From time to time, you’ll see a cryptic post. “Today was the worst day of my life.” “Fuck the world.” In a matter of minutes, they will have a stream of comments urgently asking what’s wrong, are you okay, tell me what happened. You can spend huge amounts of time talking them down. Eventually you can sign off hoping you’ve somehow helped this person only to lose sleep wondering if they’re okay. Two days later, they’re back at it. If you want to help, stop feeding them. Tell them straight up their drama solves nothing and that they may need professional help. Save your keyboard for less hyperbolic scenarios. Better still, save your time and energy to work on your own problems.
There are millions of members in genuine financial trouble. It’s a house of cards economy and most of us are feeling it. Some have disabilities and life situations that keep them spinning their wheels. But others never seem to do anything to improve their lot. Most just genuinely need verbal support. But some are on the take. They typically have a high number of people on their “friend” list. They are generally inoffensive, have few opinions and avoid any controversial topics. But they will air their misery frequently. Having known hard times, I was particularly vulnerable to these scenarios. Resist the urge to be a do-gooder.

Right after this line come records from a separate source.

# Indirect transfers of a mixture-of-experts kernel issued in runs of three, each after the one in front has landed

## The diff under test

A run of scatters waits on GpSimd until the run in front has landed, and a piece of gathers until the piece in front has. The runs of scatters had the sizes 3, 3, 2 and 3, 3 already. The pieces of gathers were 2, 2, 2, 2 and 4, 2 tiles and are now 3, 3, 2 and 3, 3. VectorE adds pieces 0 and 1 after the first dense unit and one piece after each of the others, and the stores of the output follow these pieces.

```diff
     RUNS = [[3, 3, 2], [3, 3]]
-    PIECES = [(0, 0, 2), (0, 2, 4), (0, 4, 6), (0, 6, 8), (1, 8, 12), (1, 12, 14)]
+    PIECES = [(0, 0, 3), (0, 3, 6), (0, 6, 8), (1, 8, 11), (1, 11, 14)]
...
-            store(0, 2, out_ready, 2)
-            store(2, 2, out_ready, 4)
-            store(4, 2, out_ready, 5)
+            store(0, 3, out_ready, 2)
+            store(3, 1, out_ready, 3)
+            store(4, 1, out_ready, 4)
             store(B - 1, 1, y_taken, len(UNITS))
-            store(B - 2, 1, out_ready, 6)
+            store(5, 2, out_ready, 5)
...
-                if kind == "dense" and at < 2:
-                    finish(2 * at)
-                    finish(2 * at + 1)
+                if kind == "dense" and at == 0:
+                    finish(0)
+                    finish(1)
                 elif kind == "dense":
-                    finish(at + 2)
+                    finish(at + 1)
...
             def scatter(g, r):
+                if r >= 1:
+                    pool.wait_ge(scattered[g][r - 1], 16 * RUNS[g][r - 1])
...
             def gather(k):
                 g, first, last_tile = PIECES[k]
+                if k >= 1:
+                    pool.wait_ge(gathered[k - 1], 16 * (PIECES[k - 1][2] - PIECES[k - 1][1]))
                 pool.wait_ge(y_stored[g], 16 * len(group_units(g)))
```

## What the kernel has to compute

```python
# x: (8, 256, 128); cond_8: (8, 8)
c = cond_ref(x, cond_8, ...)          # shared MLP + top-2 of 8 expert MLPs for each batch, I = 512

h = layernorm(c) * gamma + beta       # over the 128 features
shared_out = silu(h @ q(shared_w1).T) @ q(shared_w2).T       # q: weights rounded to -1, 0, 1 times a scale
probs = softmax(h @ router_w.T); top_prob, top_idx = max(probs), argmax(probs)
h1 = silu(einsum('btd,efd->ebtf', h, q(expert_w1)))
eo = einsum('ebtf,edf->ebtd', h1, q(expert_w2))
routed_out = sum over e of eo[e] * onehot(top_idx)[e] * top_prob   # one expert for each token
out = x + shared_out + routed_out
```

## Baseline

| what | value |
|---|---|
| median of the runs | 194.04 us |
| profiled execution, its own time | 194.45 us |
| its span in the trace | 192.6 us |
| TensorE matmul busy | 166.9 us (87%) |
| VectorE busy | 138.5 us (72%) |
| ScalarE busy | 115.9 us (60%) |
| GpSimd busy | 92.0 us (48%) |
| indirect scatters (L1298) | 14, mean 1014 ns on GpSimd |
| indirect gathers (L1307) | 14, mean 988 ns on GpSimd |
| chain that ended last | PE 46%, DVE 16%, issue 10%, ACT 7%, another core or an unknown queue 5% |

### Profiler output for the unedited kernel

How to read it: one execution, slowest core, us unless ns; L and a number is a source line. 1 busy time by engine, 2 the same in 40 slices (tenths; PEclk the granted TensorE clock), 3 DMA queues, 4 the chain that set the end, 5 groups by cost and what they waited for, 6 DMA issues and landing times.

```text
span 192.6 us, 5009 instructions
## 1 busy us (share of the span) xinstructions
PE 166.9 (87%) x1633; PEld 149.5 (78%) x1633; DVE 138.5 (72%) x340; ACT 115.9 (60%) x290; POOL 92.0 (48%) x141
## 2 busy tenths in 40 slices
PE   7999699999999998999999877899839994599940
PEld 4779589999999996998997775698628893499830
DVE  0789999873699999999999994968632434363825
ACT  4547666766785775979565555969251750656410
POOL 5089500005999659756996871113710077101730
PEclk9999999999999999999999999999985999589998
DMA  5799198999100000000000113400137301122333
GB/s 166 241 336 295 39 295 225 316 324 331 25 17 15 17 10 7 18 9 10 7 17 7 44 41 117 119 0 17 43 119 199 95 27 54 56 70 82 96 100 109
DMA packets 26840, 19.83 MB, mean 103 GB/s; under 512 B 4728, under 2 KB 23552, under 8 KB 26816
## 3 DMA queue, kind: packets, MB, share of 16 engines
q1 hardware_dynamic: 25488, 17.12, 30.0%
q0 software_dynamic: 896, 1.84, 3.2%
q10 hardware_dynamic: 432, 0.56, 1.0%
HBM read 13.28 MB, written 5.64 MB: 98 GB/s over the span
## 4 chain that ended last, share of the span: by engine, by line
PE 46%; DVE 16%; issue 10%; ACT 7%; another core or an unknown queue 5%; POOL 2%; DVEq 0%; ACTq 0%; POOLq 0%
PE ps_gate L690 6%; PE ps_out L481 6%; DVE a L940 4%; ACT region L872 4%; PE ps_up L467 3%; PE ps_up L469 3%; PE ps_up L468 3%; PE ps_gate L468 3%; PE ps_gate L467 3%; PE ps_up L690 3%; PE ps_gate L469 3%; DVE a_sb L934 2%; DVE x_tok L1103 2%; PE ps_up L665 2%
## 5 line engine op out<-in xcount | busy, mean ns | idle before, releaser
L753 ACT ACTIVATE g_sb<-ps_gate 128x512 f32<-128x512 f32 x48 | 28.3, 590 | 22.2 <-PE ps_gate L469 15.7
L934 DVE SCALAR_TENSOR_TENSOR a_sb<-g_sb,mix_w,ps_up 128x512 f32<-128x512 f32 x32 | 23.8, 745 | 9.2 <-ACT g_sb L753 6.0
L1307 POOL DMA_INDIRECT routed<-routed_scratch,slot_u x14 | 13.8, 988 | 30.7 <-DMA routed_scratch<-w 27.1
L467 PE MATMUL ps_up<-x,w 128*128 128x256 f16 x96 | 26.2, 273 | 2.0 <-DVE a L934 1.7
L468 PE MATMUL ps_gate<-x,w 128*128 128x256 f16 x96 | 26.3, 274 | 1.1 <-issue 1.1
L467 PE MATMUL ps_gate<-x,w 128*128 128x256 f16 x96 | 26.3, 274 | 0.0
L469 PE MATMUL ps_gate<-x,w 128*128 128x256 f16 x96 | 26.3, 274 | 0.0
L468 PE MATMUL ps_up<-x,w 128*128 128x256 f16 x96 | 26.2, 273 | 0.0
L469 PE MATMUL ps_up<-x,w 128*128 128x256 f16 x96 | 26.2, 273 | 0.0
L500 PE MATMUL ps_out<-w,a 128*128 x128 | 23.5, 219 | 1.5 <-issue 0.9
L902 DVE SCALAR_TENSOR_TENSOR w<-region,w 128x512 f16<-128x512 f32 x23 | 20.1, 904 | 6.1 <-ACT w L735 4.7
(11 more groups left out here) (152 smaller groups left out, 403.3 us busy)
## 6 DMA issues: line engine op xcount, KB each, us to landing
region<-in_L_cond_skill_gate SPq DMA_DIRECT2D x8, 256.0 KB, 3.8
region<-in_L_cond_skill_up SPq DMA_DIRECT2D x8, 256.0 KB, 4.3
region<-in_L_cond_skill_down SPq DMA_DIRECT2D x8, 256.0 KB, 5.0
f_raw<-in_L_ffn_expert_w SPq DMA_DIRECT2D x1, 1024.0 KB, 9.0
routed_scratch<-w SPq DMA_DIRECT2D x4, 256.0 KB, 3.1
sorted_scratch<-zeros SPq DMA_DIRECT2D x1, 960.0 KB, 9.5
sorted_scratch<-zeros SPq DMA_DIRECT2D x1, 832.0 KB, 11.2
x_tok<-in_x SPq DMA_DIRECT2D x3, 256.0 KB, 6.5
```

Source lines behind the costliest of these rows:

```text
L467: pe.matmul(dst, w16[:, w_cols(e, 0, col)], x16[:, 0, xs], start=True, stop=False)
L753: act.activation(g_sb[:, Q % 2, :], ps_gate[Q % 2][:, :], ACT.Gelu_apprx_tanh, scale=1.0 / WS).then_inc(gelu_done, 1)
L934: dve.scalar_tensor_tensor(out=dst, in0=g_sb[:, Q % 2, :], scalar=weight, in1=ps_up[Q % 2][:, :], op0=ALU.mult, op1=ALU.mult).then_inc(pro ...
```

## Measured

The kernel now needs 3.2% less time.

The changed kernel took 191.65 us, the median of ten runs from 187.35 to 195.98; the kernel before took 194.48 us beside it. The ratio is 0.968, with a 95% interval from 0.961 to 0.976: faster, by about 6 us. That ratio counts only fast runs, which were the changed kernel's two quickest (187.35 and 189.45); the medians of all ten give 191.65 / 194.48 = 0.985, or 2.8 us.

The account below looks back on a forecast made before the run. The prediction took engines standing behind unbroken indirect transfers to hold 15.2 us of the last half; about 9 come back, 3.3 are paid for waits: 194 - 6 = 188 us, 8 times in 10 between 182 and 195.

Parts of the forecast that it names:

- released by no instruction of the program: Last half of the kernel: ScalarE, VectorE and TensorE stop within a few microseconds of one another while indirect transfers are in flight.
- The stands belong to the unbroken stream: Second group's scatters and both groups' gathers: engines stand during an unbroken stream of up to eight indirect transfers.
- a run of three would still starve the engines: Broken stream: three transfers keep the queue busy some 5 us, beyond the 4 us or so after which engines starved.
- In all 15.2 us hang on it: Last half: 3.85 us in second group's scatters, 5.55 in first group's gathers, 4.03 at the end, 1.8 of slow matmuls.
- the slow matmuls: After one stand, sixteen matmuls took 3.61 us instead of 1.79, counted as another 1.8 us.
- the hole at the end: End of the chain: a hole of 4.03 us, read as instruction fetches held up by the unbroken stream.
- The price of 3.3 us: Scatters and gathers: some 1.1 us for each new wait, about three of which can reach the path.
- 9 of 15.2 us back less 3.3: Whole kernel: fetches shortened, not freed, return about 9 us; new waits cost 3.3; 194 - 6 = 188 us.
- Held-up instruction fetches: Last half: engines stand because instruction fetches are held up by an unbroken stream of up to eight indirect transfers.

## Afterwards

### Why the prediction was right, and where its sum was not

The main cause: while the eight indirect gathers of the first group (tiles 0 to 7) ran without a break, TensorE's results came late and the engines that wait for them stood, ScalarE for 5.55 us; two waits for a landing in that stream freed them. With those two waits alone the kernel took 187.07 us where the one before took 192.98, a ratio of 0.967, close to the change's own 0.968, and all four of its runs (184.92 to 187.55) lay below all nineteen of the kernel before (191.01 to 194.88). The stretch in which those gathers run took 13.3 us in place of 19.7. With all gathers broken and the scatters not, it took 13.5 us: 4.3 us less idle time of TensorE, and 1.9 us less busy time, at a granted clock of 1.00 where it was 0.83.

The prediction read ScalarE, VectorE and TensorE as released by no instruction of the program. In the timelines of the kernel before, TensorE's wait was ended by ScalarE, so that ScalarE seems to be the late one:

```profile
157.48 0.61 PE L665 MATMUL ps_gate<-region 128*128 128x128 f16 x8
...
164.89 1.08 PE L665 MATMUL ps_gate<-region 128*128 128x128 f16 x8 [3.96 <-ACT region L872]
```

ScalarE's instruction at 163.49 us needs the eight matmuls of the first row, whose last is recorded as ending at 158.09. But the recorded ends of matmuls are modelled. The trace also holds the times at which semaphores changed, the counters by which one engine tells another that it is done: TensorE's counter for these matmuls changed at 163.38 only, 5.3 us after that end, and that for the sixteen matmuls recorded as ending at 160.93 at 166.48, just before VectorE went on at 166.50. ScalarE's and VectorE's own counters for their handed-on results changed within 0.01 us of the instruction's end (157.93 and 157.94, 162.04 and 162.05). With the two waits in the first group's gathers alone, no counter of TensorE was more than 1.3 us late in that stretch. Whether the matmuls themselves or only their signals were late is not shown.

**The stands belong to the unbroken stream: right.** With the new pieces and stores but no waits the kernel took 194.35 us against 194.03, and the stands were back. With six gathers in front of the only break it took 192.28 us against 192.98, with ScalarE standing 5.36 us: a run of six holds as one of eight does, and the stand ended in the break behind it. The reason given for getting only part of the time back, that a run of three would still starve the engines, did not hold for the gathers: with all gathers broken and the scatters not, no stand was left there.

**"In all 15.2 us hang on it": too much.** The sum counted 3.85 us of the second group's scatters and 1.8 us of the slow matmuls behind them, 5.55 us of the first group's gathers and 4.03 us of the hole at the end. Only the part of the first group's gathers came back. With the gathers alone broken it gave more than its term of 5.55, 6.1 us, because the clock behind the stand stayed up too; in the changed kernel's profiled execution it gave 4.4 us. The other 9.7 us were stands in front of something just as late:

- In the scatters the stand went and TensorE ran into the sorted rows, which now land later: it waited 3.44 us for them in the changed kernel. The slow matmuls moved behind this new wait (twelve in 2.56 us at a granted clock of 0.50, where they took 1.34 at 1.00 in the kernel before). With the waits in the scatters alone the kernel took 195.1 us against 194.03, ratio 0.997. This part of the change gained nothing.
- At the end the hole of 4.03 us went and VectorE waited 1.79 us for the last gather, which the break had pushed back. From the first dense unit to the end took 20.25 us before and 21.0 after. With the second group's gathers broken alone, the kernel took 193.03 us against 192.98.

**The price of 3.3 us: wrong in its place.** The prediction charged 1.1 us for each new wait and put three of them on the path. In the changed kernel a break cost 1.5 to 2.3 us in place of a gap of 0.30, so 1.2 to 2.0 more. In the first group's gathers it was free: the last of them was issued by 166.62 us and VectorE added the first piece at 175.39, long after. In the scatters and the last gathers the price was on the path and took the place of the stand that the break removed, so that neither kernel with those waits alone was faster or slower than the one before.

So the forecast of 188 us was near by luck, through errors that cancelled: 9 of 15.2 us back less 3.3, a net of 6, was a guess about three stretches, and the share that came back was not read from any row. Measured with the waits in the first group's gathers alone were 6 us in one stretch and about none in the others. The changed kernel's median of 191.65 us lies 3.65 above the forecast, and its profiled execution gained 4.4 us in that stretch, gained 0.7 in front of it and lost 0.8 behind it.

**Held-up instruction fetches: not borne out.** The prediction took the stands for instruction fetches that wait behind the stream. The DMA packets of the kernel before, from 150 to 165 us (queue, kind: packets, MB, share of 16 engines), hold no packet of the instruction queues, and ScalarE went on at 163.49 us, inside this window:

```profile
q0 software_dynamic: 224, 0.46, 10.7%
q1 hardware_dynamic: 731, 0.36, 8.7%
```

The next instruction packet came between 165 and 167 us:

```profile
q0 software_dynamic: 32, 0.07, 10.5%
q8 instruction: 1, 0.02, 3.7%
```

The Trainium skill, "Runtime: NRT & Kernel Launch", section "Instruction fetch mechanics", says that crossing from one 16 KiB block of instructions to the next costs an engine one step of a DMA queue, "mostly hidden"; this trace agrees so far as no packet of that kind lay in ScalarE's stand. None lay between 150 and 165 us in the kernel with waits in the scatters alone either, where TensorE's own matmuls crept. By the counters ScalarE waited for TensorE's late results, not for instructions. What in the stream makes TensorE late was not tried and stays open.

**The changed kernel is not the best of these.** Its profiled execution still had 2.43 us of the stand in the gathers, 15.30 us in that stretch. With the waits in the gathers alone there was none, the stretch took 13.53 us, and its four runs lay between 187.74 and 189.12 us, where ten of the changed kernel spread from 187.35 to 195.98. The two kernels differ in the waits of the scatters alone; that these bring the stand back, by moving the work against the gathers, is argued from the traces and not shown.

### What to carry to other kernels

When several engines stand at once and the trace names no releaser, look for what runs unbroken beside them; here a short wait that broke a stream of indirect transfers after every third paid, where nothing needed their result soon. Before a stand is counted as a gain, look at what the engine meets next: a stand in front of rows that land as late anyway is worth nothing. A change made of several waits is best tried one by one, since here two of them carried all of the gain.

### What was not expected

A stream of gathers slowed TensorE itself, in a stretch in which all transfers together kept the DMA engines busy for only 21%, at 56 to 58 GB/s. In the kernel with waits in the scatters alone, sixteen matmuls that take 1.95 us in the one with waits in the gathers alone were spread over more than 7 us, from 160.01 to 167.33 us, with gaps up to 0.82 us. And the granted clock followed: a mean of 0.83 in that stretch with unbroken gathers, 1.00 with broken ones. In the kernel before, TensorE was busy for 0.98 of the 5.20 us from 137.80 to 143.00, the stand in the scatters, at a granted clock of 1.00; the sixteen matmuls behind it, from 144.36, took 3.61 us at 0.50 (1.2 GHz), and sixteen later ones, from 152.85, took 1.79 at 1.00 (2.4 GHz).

Both examples given above have the commonality of manipulation. But by far the worst type of manipulator will flatter you, agree with you, stroke your ego. They will court your sympathy, praise your intellect or use your time and heart by any means they learn works on you. They will be your BFF. Until you disagree with them or call them on their bullshit. Then watch them come undone. Most are pathological narcissists and I can’t overstate the need to block them. They will use any tactic that works against you. Learn to spot them early.